Ultima nota "divertente"...ad un certo punto della notte o del mattino, Zingaretti sta per votare un ordine del giorno del movimento 5 stelle che denuncia una grave irregolarità' (in violazione di una norma costituzionale) nella nomina di un alto dirigente regionale (Tardiola) fortemente voluto dal Presidente stesso per riformare la macchina amministrativa. Zinga molto convinto di "difendere la costituzione" da' parere positivo...poi nel giro di pochi secondi in tutta fretta arriva un consigliere di maggioranza che lo avvisa nell'orecchio dell'"errore"...e subito il nostro Zinga esce con un "ho cambiato idea, parere contrario". Per poco non lo abbiamo preso in castagna
Tutto questo in una sola seduta del consiglio regionale.

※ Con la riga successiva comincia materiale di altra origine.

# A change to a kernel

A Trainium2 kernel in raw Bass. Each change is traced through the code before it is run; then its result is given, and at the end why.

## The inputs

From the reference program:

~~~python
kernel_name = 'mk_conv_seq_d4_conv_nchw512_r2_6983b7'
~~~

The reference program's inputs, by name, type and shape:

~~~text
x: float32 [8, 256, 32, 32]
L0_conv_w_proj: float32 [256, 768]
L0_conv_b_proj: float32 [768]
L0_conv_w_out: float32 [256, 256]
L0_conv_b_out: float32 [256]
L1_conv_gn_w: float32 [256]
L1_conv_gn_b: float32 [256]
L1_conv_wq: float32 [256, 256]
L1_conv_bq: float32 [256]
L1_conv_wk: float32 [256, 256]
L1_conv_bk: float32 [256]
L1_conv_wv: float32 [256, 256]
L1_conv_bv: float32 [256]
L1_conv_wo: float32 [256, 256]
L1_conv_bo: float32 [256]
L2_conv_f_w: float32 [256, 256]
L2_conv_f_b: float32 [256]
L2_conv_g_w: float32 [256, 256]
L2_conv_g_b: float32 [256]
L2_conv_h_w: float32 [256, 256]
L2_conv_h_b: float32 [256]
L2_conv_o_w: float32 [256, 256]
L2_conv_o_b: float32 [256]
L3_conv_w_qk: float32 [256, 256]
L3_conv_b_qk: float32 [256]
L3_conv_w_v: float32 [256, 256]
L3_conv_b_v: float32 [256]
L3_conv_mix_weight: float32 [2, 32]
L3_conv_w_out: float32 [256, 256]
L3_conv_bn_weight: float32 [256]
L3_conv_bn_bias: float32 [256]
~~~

Forse alla fine è solo una roulette, truccata.
Chi ha il potere di decidere a suo piacimento orari di inizio e fine delle convocazioni, chi si nasconde e vota ben compatto dietro i numeri della maggioranza, chi ha la conoscenza dei meccanismi di ostruzionismo
e li usa senza nemmeno troppa logica, chi da anni si muove nelle stanze del potere e ha alle sue spalle conoscenze ed amicizie nella macchina
amministrativa regionale... VINCE.
Chi è fuori da tutti questi giochi, chi vuole restare sempre onesto e trasparente, chi pensa solo agli interessi dei cittadini, votando non sulla base di chi propone un emendamento ma valutando di volta in volta
se è valido o meno... PERDE.
Questa è quello che c'è dentro la scatola di tonno che abbiamo aperto ormai 3 mesi or sono.
Questa è la roulette truccata che vediamo ogni giorno.
Siamo in guerra, e il movimento 5 stelle non si fermerà' mai.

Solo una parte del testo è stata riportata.